### Task to carry out:
The first line of the entries below, the line containing "## The chip, the cores and the metric", and every line between them should be repeated exactly, and nothing else.

### Items listed in a dataset:
──────────────────────────────
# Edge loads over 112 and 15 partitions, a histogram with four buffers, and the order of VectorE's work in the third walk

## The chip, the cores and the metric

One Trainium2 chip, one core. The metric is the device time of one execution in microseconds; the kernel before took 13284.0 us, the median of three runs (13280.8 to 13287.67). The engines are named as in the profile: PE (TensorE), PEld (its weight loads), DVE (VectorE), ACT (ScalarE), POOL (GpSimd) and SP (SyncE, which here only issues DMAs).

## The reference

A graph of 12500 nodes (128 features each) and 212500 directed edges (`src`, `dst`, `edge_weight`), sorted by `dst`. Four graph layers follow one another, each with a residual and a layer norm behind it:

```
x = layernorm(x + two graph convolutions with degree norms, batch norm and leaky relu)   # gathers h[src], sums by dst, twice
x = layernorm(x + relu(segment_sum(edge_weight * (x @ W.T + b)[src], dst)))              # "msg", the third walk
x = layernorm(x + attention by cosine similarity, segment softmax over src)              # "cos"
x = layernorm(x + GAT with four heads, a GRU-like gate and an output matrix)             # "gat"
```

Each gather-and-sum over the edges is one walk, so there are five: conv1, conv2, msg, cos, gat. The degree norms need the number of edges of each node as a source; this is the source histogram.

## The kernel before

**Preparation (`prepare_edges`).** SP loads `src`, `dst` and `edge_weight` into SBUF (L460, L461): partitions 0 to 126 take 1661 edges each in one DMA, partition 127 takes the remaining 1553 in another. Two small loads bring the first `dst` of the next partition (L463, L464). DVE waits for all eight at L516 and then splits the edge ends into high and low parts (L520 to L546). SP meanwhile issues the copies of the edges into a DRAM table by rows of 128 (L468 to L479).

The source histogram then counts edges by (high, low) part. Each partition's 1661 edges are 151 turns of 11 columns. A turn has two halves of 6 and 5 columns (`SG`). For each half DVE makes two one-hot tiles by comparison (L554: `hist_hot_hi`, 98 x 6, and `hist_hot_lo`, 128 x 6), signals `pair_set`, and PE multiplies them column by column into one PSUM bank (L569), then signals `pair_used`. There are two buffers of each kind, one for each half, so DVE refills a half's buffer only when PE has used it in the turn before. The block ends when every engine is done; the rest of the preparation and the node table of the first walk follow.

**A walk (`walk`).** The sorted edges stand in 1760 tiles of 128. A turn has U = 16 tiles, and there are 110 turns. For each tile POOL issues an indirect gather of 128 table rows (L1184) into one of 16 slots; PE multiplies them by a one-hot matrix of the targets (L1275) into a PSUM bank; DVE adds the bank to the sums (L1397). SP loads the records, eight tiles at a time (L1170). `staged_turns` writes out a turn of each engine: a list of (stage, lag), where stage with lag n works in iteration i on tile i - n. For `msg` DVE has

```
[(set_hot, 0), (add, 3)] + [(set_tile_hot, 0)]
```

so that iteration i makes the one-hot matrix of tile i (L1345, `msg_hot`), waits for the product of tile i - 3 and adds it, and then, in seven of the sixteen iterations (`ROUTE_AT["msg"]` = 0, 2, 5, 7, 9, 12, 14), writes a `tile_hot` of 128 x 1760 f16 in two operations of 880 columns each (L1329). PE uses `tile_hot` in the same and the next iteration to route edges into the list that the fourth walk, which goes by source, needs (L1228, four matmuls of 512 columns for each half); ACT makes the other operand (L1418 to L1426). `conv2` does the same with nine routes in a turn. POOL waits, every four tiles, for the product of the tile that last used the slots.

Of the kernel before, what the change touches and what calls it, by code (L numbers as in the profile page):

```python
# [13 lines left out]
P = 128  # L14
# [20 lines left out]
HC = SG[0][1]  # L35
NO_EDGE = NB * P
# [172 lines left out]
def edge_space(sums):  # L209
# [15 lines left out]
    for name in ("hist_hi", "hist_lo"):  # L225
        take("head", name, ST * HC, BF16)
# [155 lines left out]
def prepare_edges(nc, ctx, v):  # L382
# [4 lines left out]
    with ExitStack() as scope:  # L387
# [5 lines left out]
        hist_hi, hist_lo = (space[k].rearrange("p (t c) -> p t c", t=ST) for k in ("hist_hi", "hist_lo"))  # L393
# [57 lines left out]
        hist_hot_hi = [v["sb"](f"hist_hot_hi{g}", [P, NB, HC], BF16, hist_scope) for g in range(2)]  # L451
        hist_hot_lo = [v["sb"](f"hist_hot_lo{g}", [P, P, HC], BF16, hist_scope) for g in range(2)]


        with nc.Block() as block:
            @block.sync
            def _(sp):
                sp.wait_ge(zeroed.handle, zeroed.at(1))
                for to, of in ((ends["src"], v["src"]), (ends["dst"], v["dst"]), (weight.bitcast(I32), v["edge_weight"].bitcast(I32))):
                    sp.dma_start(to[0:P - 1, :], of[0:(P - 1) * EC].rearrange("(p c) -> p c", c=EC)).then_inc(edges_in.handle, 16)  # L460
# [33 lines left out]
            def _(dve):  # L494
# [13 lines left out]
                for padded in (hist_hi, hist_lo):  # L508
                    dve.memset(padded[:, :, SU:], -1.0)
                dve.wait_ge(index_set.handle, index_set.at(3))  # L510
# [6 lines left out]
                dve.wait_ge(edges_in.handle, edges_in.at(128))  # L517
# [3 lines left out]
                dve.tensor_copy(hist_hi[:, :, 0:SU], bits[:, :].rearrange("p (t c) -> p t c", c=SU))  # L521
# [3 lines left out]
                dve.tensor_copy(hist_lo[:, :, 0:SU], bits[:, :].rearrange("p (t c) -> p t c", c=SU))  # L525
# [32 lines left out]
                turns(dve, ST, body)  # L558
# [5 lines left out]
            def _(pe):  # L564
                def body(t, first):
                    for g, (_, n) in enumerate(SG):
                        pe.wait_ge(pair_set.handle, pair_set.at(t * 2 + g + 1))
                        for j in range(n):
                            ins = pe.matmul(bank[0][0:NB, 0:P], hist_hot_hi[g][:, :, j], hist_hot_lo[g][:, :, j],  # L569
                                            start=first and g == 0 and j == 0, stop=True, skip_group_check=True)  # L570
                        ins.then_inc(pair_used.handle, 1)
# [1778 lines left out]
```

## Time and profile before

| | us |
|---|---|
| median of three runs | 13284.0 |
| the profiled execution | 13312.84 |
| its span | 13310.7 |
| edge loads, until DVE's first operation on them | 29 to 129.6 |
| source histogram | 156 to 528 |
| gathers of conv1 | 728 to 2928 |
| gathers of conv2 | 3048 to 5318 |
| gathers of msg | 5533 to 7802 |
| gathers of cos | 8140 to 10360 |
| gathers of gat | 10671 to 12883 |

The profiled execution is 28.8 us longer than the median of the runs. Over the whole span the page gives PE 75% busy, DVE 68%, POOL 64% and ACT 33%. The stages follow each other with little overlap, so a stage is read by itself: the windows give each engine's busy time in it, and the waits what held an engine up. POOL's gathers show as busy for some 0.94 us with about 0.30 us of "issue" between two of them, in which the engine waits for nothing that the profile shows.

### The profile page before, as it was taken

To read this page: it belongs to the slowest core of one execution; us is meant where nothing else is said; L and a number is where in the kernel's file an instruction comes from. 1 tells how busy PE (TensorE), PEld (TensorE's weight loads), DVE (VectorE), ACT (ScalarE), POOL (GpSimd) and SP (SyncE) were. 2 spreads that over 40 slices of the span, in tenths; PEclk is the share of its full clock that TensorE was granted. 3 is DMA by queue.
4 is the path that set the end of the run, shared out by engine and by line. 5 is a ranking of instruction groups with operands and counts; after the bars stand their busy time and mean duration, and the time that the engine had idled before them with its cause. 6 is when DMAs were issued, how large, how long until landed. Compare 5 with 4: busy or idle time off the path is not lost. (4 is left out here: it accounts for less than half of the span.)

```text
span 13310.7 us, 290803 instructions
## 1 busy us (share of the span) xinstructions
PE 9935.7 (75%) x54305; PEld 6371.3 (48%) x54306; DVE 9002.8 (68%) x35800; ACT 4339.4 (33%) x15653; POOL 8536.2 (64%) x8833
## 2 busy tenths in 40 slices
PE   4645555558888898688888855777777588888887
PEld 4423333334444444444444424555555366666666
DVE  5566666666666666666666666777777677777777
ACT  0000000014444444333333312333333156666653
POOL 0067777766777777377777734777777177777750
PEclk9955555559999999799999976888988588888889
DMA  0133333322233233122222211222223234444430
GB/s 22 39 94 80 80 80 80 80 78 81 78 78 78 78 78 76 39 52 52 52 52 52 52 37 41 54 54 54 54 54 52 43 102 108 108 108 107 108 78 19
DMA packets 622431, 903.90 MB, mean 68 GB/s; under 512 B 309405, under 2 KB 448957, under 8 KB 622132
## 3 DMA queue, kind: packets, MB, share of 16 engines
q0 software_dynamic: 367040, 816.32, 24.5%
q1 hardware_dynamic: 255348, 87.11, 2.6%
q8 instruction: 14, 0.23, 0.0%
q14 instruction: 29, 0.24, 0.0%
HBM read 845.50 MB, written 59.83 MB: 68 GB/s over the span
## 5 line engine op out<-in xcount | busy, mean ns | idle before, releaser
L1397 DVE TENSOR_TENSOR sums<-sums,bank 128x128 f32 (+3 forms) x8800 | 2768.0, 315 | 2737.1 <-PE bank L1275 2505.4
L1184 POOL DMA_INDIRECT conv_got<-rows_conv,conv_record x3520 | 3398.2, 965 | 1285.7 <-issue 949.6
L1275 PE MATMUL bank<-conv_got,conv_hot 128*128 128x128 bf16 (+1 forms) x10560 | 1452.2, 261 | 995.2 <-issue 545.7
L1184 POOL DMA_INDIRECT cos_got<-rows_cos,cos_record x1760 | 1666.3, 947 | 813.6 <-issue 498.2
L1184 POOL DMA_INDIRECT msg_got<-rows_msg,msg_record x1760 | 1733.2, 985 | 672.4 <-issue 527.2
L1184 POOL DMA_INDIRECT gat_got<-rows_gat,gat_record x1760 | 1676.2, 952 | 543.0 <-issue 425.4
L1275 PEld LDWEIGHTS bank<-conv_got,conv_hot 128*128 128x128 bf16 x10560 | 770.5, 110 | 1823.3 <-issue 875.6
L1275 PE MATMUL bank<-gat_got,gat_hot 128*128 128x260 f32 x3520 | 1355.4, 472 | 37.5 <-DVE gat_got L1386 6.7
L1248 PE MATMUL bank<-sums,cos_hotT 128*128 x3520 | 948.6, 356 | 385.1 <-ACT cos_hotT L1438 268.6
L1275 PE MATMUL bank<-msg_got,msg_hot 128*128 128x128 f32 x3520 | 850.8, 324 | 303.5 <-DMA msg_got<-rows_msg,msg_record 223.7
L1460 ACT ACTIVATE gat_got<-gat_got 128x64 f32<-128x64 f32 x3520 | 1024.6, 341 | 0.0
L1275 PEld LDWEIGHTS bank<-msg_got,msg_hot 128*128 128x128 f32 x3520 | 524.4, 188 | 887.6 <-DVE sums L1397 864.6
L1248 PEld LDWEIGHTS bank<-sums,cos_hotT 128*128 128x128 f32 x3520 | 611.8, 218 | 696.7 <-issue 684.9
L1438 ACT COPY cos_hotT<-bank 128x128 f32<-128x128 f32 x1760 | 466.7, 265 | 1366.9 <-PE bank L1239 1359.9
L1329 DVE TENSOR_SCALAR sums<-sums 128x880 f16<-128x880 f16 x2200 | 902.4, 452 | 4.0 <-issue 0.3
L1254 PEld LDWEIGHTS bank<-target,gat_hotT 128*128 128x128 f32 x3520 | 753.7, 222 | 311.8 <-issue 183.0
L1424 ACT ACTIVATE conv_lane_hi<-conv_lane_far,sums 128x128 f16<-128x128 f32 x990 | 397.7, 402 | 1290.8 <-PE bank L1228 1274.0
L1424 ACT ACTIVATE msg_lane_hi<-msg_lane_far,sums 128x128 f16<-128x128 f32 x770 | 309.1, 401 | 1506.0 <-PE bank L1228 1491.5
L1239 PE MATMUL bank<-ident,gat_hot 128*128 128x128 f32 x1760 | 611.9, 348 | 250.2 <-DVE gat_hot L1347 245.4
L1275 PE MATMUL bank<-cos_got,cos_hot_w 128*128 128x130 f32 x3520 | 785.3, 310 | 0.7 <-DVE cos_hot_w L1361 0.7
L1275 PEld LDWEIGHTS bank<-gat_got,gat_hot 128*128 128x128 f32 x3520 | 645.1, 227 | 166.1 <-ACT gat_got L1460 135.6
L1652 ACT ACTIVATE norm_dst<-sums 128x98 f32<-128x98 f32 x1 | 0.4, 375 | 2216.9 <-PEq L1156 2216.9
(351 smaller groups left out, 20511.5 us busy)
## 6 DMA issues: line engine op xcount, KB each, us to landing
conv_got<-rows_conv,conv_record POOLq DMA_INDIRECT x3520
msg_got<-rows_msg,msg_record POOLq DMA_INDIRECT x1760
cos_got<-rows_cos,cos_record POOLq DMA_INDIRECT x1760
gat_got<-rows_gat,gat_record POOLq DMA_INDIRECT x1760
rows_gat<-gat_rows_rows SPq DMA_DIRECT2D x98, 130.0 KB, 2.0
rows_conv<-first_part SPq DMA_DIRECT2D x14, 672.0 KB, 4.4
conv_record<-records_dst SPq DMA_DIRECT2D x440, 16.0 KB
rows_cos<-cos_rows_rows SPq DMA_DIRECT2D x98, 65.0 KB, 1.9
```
──────────────────────────────
### Exercise solution:
# Edge loads over 112 and 15 partitions, a histogram with four buffers, and the order of VectorE's work in the third walk

## The chip, the cores and the metric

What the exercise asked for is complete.